Она смотрела на Никиту Ивановича, как на младенца неразумного. Как старшая смотрела.

— Он любит, — сказала она. — Он любит. Если бы сумел обойтись без меня… Если бы!

Иногда черными словами проклинал Никита Иванович ту зимнюю ноченьку, когда они встретились. Да только поздно проклинать, уже ничего не повернешь вспять, не переделаешь — надо ждать, совсем не надеясь на перемены, и надо терпеть, хотя не хватает терпенья.

— А ведь все бы получилось, — сказал он однажды. — Все по-настоящему. Чтоб семья, дети… Чтобы каждый денек светлый был.

— Эй, — засмеялась она, — иди, я тебя причешу. Не обрезай косичку, ходи без шапки, станут девочки заглядываться…

— Перестань.

— А ты меня брось. И все кончится.

— Перестань!

— Ты же не пробовал. Не бойся, возьми и брось, я ведь не пропаду. Я по гроб застрахованная.

— Перестань!!

— Знаешь, — проговорила она с тем же искренним, легким смешком, — вот бабы мужей от пьянства спасают… Одна — хрясь! — и бутылку об пол. А другая потихоньку мужнин стакан придвинет и выпьет. Сама выпьет, чтоб ему не досталось…

— Ну?

— Не притворяйся, что не понял. Ты хороший. Ты очень хороший. Ты «скорая помощь», задушевный дружочек. Но ты из тех, которые сами выпивают стакан. А оттого и молчи. Никогда не жалуйся. Если не умеешь, не хочешь, не можешь по-другому, тогда не смей жаловаться! А теперь иди сюда, буду причесывать…

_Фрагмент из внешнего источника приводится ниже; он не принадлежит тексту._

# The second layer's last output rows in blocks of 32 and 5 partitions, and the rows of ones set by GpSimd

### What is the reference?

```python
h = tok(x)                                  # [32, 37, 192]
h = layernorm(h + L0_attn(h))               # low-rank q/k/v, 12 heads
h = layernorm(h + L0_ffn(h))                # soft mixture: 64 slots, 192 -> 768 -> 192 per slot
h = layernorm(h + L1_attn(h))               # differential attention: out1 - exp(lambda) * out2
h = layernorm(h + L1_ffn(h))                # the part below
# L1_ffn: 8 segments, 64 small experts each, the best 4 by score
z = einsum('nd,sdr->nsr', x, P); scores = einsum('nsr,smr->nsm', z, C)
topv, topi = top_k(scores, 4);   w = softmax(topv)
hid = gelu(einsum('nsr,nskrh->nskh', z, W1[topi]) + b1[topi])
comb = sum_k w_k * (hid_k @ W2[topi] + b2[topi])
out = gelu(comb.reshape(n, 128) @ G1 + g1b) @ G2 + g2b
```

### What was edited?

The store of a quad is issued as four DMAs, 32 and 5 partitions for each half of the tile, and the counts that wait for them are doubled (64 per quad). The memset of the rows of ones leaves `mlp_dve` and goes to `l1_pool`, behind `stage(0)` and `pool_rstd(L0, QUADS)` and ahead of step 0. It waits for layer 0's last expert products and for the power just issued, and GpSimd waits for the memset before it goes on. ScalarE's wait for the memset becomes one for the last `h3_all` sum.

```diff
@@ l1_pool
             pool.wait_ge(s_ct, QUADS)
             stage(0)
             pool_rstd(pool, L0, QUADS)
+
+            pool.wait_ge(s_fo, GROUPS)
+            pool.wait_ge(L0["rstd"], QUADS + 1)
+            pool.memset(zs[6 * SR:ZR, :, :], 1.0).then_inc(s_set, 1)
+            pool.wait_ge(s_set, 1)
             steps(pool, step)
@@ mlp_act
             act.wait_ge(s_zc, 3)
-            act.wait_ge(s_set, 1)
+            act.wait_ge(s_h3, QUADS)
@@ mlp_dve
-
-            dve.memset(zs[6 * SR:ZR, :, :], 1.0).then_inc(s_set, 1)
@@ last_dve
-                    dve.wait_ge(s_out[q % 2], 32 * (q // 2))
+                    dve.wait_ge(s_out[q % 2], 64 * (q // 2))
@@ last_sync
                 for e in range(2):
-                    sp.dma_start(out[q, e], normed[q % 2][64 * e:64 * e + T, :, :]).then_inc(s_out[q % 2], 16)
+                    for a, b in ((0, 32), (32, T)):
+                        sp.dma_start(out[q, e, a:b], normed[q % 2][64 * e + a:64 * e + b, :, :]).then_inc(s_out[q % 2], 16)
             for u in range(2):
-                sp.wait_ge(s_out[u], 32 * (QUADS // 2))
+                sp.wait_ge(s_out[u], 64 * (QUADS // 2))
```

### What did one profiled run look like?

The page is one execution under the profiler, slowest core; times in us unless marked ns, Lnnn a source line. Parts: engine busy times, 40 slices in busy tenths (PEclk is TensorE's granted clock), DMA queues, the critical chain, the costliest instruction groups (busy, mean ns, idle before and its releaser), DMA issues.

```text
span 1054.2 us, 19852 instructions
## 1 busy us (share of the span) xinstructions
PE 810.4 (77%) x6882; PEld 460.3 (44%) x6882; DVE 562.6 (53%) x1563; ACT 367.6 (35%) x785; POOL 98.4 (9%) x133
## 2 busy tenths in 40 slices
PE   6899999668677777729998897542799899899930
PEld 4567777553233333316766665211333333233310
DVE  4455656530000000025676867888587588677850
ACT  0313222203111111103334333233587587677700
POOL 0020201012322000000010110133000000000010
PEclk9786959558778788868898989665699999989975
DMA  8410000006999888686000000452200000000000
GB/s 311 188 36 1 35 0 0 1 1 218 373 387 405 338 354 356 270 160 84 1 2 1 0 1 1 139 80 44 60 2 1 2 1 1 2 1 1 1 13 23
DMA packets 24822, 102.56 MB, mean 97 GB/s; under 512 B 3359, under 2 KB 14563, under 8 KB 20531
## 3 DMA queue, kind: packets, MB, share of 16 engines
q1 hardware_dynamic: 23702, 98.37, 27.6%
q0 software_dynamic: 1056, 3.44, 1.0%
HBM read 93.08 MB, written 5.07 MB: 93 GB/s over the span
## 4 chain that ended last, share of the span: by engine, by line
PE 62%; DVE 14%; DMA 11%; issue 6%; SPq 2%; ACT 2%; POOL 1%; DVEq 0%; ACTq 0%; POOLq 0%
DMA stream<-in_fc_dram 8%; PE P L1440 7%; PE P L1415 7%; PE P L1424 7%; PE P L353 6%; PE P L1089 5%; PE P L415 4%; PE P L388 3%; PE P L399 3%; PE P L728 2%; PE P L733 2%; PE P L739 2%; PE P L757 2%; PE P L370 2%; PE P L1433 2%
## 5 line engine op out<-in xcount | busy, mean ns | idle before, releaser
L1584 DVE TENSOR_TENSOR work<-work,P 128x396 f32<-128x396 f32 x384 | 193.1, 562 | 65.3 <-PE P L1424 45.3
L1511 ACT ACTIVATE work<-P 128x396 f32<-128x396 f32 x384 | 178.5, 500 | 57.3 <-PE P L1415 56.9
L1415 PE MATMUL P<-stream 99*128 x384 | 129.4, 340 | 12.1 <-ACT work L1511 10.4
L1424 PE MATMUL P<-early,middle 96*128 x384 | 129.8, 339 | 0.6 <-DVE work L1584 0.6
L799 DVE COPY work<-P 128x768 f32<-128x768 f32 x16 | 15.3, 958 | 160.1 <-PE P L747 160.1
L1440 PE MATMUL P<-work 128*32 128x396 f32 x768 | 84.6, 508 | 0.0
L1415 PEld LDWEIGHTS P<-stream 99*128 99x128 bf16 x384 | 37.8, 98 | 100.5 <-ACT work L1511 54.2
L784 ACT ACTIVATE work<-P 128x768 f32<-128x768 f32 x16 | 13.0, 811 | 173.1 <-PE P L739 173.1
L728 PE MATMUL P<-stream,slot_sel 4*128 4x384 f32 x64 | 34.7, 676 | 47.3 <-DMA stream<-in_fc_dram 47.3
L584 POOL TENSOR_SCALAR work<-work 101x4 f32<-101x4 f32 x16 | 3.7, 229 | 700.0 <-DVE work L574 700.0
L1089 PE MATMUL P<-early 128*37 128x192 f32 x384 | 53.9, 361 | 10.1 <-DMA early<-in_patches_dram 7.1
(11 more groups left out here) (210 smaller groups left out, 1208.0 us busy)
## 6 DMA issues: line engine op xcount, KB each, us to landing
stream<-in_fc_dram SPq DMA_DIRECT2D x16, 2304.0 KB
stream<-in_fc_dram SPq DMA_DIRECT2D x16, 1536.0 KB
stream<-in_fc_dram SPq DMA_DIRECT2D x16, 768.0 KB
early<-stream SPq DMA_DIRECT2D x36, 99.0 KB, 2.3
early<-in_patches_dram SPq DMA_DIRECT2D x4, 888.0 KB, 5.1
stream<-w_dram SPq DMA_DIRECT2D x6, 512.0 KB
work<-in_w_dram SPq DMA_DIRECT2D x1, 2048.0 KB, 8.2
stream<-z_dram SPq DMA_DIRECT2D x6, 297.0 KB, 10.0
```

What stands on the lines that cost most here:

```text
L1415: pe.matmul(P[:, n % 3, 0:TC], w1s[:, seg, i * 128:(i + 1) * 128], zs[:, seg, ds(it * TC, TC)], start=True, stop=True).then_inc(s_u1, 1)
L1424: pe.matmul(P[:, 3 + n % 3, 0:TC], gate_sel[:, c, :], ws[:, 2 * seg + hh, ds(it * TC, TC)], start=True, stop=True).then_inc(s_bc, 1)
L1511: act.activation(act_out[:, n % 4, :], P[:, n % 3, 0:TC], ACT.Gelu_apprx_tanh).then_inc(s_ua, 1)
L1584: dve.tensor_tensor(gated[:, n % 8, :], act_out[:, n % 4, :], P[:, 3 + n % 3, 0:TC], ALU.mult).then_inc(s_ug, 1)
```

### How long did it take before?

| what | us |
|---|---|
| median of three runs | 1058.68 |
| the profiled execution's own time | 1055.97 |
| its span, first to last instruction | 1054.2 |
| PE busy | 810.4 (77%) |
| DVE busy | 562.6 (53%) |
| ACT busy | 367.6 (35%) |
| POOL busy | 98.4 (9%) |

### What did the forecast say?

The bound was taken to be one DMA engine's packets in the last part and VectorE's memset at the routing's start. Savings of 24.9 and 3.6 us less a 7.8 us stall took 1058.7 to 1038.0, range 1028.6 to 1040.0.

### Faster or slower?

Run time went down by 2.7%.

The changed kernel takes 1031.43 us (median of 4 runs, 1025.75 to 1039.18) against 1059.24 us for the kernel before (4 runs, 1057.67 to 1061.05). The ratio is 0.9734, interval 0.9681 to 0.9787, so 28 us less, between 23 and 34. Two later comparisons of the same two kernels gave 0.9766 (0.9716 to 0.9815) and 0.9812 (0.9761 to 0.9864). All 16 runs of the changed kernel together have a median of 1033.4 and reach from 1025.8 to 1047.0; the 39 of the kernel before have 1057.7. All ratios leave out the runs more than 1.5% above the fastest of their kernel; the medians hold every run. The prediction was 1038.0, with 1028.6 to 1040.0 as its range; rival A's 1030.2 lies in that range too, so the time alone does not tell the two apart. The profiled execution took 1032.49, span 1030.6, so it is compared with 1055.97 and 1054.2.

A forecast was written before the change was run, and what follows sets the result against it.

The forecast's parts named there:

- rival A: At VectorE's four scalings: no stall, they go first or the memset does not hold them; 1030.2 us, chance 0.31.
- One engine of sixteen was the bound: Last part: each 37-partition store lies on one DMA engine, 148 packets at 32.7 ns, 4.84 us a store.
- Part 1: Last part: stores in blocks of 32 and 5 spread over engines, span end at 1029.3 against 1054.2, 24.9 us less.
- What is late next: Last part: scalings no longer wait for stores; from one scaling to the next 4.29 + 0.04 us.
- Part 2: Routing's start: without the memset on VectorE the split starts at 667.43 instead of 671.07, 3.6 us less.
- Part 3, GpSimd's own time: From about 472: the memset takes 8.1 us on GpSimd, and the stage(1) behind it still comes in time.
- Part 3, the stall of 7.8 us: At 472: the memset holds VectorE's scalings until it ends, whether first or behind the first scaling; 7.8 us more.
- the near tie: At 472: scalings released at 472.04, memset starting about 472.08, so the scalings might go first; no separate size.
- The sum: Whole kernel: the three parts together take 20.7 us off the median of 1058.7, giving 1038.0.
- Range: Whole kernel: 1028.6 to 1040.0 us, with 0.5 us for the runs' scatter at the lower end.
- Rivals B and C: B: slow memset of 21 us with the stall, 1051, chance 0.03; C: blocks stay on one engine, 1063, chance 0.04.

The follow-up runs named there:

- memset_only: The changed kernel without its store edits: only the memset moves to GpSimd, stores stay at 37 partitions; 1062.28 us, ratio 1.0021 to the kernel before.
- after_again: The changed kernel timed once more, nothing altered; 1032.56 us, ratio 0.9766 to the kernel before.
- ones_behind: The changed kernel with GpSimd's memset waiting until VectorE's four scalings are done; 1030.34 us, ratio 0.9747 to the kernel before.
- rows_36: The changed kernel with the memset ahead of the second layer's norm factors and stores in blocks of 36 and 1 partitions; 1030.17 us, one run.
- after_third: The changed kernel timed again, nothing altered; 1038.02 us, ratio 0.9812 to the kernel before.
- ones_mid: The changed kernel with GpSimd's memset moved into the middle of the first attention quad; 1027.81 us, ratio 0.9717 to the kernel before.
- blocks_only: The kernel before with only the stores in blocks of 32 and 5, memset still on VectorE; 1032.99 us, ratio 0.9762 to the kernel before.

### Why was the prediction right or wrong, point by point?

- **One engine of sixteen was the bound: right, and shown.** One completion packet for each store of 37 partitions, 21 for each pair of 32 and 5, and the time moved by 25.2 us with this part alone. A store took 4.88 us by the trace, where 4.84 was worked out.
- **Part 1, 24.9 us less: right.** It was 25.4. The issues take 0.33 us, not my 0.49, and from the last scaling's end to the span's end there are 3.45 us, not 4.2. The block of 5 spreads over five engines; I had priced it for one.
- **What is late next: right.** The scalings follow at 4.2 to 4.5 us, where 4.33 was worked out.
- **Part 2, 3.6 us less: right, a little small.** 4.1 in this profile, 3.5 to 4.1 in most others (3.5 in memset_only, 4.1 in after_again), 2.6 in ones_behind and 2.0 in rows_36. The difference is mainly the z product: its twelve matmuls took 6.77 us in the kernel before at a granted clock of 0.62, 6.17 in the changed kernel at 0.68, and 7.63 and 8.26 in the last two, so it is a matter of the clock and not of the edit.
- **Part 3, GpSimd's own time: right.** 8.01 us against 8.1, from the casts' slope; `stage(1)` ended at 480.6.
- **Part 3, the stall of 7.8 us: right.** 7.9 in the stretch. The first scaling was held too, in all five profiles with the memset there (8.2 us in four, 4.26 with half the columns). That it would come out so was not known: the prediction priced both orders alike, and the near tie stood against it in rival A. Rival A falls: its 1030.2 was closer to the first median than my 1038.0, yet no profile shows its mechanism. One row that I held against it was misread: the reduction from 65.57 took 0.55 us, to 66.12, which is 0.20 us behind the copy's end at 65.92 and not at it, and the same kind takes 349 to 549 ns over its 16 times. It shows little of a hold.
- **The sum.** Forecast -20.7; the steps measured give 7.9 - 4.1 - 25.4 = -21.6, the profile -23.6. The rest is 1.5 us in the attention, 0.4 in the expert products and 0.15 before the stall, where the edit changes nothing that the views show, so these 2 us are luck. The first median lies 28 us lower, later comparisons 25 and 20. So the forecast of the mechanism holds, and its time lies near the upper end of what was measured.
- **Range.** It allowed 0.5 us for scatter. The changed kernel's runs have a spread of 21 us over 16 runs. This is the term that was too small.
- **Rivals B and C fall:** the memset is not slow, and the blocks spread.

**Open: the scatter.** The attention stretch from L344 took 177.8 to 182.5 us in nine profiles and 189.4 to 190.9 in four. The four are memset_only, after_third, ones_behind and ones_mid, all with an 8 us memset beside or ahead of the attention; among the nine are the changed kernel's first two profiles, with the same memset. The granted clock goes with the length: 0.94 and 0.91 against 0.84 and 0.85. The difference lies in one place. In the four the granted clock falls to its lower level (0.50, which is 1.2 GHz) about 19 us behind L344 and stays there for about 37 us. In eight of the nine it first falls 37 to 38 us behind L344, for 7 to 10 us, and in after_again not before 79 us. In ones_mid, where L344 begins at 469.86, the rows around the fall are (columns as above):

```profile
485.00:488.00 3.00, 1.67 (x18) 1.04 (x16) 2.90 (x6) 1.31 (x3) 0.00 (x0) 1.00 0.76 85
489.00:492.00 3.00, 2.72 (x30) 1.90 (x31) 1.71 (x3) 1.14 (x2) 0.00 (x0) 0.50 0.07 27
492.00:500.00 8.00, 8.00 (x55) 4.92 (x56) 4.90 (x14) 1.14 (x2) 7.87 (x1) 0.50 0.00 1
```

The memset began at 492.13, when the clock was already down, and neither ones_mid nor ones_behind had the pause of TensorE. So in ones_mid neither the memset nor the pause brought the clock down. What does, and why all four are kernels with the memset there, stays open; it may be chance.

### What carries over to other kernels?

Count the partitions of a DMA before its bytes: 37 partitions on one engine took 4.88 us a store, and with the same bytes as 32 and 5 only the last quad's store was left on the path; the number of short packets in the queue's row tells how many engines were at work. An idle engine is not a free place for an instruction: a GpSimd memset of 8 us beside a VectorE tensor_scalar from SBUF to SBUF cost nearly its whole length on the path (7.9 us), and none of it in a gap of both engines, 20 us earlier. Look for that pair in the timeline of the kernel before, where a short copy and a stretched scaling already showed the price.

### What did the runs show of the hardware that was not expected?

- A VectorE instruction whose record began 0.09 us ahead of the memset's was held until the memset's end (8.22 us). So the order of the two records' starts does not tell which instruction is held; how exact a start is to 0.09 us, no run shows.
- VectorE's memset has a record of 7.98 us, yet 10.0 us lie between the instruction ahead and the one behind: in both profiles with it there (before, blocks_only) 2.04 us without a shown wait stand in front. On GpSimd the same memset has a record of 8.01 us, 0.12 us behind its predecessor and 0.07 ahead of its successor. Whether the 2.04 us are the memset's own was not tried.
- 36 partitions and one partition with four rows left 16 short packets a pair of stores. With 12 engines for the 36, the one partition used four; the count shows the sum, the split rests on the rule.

С той поры прошло много месяцев. Иногда — впрочем, весьма редко — в кошкинской конторе раздается неслужебный телефонный звонок. Далекий женский голос просит передать Никите Ивановичу, что ему, дескать, звонили. Диспетчер Дементьева интересуется: не передать ли что-нибудь конкретное? Нет. Просто скажите, что звонили.

В такой день безответный Никита Иванович сразу уходит с работы. И бывает, что нету его и завтра, и послезавтра.

А когда он все-таки появляется, то на себя не похож — глаза ввалились, нездоровая синева проступает сквозь румянец, весь будто обугленный, ссохшийся.

Новый начальник сердится, нервически кричит, не выбирая выражений. А Никита Иванович лишь отводит глаза. И никому не видно, как, вздрагивая, расширяются зрачки, как трепещет в них бесцветный, наглухо запертый огонь.

Потом, исподволь, Никита Иванович обретает прежний цветущий вид.

Влезши на второй столб, Никита Иванович осматривает проводку. Ну, конечно… Алюминиевый провод прикручен к старому, медному. Такие дрянные узлы всегда окисляются. Немецкий пробник под названием «Вобла» улавливал какие-то крохи напряжения и загорался. А вот лампочка Никиты Ивановича не горит. Не понял Витька простенького секрета.